60% of your material is content not created by you. This can include curated content relevant to your industry that your followers might find helpful or entertaining.

By posting content often, it helps convey that you are an authority, as well as a resource and visitors will return frequently.

30% of your content should consist of Owned content. This is original content created by yourself that’s relevant to your audience. Content types can include:

  • Blog Posts
  • eBooks
  • Infographics
  • Videos

Finally, 10% should be self-promotional. By keeping this balance, you’ll keep your followers around without appearing to always be selling something.

What to post

The beauty of Facebook and Twitter status’ is that they have to be short. If you look around, you probably have items or content that’s too large for one status or tweet. Like they say about eating elephants, let’s break ‘em down into sizable chunks.
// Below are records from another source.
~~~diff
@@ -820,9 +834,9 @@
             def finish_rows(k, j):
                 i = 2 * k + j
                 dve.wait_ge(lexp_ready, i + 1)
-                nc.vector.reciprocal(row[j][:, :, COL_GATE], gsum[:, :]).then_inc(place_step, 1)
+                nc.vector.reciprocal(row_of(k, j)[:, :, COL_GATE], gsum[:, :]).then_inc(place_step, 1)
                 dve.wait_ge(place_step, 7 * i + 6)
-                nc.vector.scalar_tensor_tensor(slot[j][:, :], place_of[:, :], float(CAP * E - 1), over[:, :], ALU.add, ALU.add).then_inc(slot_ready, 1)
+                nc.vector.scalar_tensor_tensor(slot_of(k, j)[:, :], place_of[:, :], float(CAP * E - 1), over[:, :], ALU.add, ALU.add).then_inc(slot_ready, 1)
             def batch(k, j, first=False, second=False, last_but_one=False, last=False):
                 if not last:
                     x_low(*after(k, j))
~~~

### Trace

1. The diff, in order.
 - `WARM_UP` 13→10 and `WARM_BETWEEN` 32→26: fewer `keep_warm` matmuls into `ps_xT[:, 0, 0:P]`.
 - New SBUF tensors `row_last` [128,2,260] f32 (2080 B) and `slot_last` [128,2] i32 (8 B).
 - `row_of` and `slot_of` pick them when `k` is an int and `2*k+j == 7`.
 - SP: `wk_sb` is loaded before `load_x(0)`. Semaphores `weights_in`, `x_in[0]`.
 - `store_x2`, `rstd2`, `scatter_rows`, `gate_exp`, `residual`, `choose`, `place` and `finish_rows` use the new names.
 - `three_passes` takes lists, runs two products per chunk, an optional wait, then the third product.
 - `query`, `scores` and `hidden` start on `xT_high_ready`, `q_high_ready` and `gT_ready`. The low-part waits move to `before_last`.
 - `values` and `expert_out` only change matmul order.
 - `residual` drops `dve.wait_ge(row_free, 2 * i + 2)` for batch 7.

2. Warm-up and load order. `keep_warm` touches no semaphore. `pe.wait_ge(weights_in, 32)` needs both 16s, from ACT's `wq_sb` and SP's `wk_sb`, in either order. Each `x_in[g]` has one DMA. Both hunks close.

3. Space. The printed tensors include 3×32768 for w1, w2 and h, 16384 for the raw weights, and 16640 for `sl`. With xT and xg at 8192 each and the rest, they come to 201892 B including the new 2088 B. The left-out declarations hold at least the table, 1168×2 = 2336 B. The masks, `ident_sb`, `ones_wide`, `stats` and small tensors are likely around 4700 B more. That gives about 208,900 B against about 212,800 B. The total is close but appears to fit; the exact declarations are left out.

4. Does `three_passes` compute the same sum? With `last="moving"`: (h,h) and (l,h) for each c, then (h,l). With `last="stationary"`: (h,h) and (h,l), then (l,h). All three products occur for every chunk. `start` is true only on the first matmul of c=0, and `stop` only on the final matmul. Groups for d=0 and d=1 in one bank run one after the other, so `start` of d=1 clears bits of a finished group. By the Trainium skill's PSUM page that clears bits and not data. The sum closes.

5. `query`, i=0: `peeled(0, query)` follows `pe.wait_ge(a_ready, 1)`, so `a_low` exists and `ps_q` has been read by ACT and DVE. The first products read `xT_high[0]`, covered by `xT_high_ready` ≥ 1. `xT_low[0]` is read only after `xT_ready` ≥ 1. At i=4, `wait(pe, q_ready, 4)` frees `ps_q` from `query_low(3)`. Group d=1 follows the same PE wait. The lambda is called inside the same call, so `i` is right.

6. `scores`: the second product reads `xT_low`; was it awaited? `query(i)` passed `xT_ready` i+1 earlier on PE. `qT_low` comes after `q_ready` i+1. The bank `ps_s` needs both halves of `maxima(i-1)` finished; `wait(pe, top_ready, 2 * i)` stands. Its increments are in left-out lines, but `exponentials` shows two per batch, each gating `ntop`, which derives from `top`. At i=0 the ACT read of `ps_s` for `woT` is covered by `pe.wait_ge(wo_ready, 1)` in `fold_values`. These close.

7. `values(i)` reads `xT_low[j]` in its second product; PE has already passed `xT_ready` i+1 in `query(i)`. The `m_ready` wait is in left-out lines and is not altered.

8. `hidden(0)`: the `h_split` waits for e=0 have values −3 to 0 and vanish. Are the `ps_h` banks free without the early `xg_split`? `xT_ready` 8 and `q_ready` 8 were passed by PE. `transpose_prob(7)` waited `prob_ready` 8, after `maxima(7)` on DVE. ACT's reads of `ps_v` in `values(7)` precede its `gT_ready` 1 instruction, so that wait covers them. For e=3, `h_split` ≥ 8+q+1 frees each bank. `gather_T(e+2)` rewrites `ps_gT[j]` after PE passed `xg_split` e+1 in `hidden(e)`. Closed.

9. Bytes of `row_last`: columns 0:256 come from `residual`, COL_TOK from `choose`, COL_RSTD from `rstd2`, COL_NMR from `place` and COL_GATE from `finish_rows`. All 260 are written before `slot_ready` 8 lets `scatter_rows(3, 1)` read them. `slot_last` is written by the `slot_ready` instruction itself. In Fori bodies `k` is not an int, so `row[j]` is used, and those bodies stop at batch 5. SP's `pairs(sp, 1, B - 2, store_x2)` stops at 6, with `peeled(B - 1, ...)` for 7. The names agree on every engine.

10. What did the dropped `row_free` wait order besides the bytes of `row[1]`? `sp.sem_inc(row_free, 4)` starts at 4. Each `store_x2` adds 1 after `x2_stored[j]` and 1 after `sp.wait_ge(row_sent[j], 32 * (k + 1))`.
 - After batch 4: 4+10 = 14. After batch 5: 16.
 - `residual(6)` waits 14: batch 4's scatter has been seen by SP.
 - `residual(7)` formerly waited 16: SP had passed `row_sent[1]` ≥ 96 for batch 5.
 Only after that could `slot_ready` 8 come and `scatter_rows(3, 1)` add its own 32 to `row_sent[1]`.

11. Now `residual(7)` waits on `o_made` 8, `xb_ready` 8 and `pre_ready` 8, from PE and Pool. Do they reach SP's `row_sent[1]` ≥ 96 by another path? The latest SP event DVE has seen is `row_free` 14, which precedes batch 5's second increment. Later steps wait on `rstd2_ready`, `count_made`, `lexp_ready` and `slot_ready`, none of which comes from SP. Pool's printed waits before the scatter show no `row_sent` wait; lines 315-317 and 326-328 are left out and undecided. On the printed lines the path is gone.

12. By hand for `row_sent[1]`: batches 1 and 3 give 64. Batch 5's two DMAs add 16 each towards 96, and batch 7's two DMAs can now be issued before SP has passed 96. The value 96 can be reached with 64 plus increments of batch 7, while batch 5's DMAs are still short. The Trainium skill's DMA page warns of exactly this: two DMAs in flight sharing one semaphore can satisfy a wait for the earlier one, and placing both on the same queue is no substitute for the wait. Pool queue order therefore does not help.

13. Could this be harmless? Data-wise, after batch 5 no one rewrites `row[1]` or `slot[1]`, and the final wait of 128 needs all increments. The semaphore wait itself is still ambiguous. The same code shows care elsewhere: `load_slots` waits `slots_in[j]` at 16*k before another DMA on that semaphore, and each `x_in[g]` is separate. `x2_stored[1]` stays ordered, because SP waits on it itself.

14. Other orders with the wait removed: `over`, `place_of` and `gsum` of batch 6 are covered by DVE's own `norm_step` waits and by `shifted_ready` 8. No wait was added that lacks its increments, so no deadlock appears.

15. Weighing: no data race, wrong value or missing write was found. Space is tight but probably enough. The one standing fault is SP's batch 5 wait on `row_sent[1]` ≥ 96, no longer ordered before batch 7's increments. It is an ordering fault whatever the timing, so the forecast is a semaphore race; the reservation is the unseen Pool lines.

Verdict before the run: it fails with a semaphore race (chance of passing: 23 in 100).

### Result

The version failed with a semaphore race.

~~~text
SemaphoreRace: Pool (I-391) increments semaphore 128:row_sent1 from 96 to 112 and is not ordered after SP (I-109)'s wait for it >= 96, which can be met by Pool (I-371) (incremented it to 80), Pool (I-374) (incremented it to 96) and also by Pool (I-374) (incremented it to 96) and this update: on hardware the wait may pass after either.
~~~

  1. Money quotes from publications. Do you have a book (or column?) Congratulations, you have have a year’s worth of micro content right there. Go thru your writings and highlight the ‘money quotes’ for status postings. Even better are statements that contain opinions, advice or other debatable elements. Make your statement and follow it up with “what do you think?” or something similar, that’s just asking for interaction by your more engaged followers.
  2. Events. Any time you or your company has a customer event, attending an industry event or something similar, put out a date and link to it. Don’t have any? Find any other events in your (and your customer’s) industry that you think your followers may find interesting and helpful.
  3. Photos. If you have any customer events, take photos. Remember, you’re bringing your followers along for the ride. No events? If you’re in the products business, new photos will lapped up by your most loyal followers. see: Porsche. Foodie? Girl and the Goat.Also, you should be looking into Pinterest and Instagram if you have a regular feed of great photos to share.
  4. Videos. Creating videos is becoming more accessible every day. If you have existing TV commercials, even easier. Casey Neistat has a great vid on How to Vlog here.
  5. Blog content. We’ve always been keen on making your blog your epicenter of your social media strategy. Longer postings, announcements, how-to’s, reviews and more can be posted on your website’s blog. Send out beacons to your blog content on your various channels. As mentioned above, stick a question afterwards to engage social media followers to like/comment too.

What tactics work best for you? Do you use a scheduler like Hootsuite, or MeetEdgar? We’ll cover those in another blog post!